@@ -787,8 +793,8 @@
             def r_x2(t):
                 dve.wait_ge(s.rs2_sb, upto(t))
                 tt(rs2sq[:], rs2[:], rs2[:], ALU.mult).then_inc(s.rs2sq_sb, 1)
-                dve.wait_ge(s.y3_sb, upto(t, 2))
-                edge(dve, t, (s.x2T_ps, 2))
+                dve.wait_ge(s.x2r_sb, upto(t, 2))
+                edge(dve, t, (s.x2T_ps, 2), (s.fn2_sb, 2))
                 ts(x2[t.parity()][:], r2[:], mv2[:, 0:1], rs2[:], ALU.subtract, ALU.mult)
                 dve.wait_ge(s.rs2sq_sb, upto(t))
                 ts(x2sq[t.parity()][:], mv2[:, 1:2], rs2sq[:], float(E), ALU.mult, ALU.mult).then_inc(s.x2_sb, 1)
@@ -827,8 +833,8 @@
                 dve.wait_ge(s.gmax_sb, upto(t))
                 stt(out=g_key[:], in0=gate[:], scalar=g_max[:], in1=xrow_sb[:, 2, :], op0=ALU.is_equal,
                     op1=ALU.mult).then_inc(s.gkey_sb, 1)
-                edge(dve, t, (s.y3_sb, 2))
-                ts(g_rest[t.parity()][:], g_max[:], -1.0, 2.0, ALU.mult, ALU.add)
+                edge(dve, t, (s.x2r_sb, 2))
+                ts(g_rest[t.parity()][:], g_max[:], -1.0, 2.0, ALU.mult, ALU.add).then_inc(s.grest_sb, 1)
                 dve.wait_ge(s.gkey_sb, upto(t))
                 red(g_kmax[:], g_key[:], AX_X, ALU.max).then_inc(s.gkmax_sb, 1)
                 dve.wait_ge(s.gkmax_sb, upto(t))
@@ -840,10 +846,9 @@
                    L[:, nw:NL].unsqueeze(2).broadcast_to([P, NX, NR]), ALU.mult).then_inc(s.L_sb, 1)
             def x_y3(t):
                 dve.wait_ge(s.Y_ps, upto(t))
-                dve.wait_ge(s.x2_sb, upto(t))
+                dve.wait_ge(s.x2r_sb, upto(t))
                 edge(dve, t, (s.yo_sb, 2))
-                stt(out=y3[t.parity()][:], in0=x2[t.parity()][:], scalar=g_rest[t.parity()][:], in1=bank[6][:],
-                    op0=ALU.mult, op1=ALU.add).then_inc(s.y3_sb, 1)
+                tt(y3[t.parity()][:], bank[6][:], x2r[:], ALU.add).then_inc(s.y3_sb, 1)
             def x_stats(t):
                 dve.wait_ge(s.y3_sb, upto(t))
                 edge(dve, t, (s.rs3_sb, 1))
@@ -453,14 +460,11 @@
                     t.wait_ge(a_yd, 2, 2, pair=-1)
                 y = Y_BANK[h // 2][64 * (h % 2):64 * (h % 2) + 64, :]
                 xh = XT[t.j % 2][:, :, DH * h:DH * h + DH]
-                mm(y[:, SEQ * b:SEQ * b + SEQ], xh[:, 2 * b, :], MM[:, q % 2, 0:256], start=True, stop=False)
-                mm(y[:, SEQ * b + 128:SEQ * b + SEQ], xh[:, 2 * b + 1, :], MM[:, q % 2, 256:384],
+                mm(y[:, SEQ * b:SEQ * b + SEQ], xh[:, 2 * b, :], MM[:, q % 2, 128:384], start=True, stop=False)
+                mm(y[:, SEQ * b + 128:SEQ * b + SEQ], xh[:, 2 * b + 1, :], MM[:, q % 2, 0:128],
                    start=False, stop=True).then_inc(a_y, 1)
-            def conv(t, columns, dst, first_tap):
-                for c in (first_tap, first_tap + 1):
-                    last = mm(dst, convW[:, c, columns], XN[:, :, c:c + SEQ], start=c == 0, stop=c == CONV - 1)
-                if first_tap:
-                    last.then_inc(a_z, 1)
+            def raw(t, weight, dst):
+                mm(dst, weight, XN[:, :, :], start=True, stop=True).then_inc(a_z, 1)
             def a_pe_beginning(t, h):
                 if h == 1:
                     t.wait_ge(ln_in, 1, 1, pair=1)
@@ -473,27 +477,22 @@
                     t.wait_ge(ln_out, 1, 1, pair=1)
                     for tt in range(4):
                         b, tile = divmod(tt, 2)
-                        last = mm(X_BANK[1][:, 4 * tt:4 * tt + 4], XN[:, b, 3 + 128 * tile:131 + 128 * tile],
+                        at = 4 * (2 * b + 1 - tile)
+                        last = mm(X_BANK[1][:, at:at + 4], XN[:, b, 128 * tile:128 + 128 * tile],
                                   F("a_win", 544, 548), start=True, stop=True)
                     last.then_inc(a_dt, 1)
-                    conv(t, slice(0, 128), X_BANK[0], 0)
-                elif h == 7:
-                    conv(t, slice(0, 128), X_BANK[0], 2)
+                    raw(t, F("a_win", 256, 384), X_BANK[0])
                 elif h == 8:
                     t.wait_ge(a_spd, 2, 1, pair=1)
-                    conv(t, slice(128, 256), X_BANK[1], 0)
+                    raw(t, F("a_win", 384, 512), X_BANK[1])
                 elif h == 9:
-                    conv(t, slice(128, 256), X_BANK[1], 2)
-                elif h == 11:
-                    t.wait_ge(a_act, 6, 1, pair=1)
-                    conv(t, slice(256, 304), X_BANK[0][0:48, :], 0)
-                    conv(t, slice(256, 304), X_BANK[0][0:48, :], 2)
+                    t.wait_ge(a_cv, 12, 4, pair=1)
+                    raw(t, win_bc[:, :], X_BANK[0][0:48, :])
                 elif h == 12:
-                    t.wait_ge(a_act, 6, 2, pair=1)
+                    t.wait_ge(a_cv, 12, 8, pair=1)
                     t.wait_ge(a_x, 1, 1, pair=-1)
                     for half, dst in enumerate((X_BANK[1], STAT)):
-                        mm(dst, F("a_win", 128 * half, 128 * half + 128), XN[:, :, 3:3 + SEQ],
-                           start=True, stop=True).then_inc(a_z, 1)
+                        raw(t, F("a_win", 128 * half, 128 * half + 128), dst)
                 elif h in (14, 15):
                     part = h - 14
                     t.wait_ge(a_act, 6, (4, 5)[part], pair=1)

### BRIEF
From the entries above, pull out each line that includes "weight".

### FINISHED TASK
+            def raw(t, weight, dst):
+                mm(dst, weight, XN[:, :, :], start=True, stop=True).then_inc(a_z, 1)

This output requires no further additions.